Loi 49 et systemes embarqués

ATTENDU QUE la description des ouvrages décrits à l’article 3.0 du défunt projet de Loi 49 était relativement étroite;

ATTENDU QUE beaucoup d’autres types d’ouvrages, entre autres, dans le domaine des systèmes embarqués, sont tout aussi importants au motif de la protection du public ;

ATTENDU QUE le champ de pratique (réservé ou non) de l’ingénieur, est un élément parmi d’autres dans un débat de société plus global sur la sécurité des systèmes embarqués.

L’ASSEMBLÉE GÉNÉRALE demande au conseil d’administration :

1. De former au plus tard le 1er novembre 2014, un comité d’étude destiné à explorer toutes les facettes de la sécurité du public face aux systèmes embarqués, incluant la détermination des activités qui devraient être réservés exclusivement aux ingénieurs;

2. D’inclure au minimum dans ce comité d’étude 8 représentants (ingénieurs et non-ingénieurs) de l’Industrie des systèmes embarqués (petites et grandes entreprises), un représentant du Regroupement de l’Industrie Électronique (RIÉ), un conseiller en microélectronique du MDEIE (gouvernement du Québec), un représentant du Réseau Photonique du Québec, 2 représentants de grandes agences de certifications établies au Québec, un représentant du Regroupement des Équipementiers en Automatisation Industrielle, un représentant de l’Association des Manufacturiers en Électroniques de Québec, des représentant des industries de l’aérospatial , des communications et autres (à déterminer pour avoir la perspective la plus large possible).
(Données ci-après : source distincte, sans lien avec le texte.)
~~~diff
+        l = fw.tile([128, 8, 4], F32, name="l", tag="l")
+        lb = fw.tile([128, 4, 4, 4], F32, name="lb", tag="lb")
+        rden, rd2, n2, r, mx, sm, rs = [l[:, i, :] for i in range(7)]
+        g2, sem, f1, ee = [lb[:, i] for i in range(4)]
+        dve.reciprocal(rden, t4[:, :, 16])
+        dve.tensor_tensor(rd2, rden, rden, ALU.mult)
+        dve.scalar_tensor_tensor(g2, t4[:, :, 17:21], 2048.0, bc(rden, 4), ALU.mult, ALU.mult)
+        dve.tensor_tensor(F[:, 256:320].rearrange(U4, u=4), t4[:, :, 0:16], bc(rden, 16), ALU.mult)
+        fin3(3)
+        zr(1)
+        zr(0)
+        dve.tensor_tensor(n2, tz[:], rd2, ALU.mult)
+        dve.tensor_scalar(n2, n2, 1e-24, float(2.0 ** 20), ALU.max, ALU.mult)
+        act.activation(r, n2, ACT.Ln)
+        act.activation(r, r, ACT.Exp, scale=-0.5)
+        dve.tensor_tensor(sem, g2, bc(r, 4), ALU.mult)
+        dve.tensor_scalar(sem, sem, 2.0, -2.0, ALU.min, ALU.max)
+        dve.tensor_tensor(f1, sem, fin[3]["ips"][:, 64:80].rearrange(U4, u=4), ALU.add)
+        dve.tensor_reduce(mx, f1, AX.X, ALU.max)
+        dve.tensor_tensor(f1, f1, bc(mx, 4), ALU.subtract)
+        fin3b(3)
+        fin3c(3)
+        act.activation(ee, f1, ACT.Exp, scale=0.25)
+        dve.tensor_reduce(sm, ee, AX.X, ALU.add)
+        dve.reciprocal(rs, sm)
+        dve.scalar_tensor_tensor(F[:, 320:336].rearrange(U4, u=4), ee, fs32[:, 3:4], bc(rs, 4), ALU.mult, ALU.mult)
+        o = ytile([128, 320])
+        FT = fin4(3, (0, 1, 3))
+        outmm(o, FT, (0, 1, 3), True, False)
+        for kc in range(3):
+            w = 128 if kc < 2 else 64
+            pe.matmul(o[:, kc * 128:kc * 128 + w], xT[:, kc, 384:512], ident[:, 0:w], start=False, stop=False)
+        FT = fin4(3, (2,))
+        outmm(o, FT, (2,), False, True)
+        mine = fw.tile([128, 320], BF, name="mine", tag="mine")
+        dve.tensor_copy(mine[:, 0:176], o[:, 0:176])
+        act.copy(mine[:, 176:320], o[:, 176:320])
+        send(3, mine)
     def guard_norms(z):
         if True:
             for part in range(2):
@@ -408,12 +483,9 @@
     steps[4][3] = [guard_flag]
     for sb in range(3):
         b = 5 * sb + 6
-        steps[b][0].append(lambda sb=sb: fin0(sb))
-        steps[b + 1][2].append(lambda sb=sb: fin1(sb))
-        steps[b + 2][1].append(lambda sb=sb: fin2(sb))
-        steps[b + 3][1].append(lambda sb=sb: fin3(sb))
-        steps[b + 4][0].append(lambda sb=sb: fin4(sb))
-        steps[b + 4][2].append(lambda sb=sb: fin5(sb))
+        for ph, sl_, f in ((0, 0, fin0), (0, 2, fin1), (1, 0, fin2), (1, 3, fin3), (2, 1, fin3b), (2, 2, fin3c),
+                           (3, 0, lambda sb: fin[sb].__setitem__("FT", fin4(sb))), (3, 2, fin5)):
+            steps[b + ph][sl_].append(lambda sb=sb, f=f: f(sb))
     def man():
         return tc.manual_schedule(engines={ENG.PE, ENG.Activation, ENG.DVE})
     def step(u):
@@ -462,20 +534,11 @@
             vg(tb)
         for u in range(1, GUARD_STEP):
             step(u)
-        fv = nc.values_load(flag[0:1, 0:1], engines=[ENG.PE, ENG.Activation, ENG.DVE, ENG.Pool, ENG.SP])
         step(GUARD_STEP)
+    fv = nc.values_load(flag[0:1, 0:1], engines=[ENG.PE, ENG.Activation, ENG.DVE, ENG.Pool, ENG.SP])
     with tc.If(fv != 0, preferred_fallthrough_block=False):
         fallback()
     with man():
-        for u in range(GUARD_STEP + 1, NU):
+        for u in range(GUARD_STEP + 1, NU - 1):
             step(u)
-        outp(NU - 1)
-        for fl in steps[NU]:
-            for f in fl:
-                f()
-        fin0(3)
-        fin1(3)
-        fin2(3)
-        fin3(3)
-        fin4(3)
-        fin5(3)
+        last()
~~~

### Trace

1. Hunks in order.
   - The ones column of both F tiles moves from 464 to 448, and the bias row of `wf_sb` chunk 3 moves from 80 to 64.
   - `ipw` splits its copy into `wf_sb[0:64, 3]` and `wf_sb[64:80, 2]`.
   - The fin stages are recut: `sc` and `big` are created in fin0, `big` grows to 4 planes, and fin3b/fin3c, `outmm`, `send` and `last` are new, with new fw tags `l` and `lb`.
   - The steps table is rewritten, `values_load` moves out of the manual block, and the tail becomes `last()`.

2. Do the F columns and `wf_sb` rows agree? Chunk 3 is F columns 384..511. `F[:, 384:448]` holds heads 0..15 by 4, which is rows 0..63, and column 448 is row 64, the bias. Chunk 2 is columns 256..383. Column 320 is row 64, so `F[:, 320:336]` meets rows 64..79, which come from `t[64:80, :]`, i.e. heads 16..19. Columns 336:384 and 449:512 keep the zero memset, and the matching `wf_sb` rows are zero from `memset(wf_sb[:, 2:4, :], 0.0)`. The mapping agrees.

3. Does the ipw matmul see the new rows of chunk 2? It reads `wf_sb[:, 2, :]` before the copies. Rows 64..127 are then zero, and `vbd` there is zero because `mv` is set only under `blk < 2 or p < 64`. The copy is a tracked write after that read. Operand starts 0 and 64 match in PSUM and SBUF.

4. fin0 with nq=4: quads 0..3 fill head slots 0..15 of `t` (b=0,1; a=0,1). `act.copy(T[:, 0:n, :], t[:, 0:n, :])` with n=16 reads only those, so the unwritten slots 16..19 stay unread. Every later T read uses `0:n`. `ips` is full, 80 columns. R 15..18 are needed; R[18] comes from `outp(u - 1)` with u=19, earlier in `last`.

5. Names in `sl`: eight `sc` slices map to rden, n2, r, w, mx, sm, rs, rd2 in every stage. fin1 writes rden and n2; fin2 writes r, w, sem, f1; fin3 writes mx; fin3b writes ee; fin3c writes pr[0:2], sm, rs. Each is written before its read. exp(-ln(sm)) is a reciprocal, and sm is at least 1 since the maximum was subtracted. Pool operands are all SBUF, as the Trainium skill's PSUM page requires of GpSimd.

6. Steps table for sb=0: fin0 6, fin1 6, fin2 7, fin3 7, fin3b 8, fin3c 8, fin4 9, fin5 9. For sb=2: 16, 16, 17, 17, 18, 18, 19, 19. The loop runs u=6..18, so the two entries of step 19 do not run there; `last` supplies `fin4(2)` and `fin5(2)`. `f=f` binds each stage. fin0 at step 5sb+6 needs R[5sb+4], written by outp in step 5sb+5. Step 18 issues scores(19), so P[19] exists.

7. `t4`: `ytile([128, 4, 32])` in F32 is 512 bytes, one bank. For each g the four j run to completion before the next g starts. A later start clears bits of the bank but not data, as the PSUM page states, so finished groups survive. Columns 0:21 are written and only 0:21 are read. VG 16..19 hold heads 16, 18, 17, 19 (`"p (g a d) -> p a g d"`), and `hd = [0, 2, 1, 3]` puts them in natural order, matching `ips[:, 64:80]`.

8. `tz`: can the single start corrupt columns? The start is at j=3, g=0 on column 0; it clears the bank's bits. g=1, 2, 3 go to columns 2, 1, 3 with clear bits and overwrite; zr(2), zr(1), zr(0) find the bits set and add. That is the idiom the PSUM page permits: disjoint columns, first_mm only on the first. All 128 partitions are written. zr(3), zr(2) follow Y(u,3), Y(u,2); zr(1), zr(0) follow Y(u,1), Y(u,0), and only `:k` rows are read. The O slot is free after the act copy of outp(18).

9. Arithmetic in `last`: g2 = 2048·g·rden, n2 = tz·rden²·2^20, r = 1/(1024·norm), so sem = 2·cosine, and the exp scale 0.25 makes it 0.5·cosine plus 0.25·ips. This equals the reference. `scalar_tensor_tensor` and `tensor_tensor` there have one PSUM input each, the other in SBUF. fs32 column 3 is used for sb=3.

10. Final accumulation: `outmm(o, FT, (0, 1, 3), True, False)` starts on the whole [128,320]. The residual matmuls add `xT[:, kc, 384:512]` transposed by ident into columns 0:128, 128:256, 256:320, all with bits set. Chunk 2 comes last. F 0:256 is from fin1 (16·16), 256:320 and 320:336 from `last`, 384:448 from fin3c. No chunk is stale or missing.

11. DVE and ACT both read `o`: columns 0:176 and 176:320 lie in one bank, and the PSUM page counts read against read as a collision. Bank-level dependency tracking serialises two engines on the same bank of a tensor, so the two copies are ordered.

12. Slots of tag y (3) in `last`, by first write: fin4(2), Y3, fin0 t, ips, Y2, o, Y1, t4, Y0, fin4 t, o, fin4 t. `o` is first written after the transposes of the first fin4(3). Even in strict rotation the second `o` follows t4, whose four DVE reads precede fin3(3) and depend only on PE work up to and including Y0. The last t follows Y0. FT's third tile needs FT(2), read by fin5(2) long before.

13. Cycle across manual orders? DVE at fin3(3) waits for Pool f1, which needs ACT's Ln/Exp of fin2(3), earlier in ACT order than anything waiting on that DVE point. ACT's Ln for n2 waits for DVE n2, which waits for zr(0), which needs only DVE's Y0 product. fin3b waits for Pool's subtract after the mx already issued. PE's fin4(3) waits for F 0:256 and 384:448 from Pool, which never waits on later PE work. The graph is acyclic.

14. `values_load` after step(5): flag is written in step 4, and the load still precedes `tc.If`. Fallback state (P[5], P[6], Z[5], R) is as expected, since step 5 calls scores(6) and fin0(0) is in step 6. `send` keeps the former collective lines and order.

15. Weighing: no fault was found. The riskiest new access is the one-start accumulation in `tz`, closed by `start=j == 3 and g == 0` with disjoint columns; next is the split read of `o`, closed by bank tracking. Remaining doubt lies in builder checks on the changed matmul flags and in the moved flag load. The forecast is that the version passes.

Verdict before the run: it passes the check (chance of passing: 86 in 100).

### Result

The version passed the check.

3. De donner un mandat de 12 mois à ce comité afin de déterminer comment la responsabilité de la fiabilité (sécurité) des systèmes embarqués devrait être répartie selon le travail qui incombe à tous les intervenants dans la mise en oeuvre de systèmes embarqués.
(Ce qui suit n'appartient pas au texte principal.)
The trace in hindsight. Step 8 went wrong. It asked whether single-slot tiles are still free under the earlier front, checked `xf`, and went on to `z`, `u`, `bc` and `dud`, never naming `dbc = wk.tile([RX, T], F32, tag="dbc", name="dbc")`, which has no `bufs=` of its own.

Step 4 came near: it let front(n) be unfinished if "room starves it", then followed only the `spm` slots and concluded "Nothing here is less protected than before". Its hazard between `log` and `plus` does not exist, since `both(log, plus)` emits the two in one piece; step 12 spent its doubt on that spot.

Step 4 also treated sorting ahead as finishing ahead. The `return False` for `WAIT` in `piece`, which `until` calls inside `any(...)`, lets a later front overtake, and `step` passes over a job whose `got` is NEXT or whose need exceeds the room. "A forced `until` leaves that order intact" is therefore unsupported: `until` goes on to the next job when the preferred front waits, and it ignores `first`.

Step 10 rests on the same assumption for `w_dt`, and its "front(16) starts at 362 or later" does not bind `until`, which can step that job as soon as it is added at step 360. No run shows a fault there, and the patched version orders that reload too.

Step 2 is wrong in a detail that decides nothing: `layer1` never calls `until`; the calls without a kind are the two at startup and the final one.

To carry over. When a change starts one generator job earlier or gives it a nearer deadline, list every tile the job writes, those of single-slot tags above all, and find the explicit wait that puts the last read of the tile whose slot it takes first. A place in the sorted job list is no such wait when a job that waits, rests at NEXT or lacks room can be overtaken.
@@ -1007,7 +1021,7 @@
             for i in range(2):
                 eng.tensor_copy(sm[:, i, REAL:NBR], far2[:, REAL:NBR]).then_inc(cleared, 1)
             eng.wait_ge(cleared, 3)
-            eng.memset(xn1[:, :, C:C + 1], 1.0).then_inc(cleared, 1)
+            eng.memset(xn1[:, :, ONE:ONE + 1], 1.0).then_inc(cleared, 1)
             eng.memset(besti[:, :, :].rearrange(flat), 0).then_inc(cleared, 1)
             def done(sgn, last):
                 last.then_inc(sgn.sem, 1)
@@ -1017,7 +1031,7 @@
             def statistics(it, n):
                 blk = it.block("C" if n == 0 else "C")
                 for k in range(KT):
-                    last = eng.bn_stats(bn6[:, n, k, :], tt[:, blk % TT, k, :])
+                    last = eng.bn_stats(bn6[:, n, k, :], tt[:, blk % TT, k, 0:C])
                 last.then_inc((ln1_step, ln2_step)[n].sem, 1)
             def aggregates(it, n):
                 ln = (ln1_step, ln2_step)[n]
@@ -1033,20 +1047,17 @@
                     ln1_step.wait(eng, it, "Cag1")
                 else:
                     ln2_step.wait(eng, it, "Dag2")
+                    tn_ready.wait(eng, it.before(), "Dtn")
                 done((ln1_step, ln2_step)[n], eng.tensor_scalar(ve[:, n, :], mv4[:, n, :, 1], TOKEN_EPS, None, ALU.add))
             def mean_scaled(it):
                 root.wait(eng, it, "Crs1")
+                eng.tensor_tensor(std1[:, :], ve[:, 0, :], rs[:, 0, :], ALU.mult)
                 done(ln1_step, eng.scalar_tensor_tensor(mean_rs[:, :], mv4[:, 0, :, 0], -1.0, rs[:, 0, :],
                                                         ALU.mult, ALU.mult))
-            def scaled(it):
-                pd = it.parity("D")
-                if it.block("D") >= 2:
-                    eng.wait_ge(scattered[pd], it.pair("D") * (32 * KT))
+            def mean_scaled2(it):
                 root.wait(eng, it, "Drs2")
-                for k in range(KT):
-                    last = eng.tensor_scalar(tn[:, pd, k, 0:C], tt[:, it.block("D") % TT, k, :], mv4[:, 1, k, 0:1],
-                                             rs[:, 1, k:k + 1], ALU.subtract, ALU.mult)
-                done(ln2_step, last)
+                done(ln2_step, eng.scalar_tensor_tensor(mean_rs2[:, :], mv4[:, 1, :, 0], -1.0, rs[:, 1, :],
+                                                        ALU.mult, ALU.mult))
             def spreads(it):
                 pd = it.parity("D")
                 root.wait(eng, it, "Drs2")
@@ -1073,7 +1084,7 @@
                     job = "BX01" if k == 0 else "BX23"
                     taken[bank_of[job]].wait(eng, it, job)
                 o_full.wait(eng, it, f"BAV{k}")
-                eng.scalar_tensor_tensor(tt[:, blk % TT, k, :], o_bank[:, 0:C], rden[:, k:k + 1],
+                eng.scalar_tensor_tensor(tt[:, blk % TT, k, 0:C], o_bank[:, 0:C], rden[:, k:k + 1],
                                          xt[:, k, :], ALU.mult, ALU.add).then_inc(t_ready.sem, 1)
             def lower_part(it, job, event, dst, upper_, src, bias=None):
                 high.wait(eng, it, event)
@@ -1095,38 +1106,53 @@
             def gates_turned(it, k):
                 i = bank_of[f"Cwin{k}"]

4. Dans ce même mandat, selon la résultante de la répartition des responsabilités, de demander à ce comité d’étude d’indiquer clairement les tâches qui devraient être réservées exclusivement à des ingénieurs.
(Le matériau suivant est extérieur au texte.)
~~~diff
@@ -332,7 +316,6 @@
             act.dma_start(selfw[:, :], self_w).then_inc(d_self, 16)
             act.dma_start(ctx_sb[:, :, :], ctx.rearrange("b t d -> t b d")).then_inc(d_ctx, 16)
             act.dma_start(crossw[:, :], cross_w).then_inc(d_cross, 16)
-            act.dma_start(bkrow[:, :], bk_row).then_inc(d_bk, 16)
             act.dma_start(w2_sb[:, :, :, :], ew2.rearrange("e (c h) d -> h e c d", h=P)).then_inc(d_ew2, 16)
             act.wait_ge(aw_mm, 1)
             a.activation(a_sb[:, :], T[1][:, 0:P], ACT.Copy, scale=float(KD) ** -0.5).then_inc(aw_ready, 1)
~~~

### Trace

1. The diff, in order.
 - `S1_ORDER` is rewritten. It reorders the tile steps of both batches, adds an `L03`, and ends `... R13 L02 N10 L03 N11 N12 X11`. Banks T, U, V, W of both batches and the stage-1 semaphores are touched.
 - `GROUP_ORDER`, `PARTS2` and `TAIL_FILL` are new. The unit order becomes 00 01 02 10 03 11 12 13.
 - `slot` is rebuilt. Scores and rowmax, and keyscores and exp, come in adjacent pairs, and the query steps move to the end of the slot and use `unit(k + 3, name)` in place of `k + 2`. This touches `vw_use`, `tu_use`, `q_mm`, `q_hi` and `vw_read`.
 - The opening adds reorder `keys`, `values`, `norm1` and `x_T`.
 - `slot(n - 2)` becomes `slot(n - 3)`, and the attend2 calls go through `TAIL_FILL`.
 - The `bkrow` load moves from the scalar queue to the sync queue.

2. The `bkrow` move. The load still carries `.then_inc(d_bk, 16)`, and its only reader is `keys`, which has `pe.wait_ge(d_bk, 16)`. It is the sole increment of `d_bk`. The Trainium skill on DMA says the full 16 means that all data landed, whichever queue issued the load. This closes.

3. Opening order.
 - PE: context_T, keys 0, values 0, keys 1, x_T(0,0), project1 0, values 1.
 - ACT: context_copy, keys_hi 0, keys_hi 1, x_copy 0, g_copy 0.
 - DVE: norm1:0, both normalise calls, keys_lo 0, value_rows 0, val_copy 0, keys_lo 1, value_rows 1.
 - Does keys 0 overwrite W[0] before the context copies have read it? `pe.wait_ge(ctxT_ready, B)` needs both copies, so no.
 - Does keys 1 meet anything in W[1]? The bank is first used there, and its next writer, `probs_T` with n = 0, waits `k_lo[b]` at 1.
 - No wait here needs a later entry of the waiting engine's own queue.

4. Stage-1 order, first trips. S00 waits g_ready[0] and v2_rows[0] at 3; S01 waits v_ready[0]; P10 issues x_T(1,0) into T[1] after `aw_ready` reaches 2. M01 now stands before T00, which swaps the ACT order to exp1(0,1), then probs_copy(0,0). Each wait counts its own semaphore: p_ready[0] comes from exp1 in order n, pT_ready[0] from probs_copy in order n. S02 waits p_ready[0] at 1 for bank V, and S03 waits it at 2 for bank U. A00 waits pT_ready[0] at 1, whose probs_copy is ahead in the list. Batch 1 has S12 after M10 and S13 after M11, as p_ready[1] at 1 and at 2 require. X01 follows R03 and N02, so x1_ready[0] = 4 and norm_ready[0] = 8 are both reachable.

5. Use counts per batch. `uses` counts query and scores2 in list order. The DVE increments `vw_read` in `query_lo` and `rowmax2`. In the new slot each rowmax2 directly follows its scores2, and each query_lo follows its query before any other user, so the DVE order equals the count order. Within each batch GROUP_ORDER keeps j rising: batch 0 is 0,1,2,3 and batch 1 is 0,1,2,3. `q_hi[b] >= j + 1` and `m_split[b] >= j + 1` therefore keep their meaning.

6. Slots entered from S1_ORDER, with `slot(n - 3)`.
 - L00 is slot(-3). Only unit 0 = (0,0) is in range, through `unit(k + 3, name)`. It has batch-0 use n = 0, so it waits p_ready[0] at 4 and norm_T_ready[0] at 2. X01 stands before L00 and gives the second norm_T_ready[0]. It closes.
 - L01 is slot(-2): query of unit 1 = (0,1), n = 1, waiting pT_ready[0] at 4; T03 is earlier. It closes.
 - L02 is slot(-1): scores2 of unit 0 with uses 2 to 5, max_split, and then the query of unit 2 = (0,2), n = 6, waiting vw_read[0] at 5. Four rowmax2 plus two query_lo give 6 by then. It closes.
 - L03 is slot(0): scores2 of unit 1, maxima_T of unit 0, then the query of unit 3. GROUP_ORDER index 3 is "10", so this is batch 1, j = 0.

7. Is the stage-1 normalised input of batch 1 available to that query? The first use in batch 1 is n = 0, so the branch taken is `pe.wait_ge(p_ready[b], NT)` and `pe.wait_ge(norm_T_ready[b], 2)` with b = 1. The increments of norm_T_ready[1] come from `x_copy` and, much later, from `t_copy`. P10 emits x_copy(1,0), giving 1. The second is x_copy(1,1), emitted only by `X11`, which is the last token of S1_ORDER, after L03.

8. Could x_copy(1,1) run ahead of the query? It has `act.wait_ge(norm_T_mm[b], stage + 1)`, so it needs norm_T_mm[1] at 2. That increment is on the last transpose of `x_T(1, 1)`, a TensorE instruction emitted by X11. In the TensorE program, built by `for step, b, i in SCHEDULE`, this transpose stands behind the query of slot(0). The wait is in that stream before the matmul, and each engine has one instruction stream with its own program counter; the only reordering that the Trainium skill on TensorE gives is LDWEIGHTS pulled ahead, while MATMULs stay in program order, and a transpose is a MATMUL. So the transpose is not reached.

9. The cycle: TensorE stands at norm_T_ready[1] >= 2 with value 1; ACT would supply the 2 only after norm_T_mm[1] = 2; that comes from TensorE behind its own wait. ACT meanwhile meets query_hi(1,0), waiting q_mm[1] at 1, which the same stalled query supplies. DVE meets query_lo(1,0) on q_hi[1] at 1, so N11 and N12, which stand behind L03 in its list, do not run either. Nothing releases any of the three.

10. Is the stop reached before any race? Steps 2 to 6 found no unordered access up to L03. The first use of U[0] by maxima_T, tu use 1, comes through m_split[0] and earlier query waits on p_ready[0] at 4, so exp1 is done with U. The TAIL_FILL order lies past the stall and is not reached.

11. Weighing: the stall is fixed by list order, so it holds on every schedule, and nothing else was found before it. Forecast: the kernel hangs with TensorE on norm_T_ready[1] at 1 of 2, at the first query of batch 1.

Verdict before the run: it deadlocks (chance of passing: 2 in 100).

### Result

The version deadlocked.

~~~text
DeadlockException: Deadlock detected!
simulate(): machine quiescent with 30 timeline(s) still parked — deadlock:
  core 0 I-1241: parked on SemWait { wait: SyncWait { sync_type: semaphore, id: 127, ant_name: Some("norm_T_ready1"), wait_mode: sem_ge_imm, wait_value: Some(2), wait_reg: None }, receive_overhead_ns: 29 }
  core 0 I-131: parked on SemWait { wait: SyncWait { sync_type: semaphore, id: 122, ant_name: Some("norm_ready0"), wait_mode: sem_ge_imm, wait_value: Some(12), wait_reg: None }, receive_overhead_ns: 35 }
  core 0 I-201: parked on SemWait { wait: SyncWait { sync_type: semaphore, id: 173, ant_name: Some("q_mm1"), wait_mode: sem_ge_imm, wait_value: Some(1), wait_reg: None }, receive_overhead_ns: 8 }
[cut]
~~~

5. Dans ce même mandat, de demander à ce comité de donner des pistes pour le législateur puisse mettre en force des procédures obligatoires simples à suivre par les entreprises lorsque l’intervention d’un ingénieur est requise.

6. D’informer les membres de toutes les démarches accomplies dans ce processus sur une base régulière (6 fois par année).

7. De demander au législateur de modifier la Loi des ingénieurs afin d’incorporer les recommandations du rapport final de ce comité d’étude.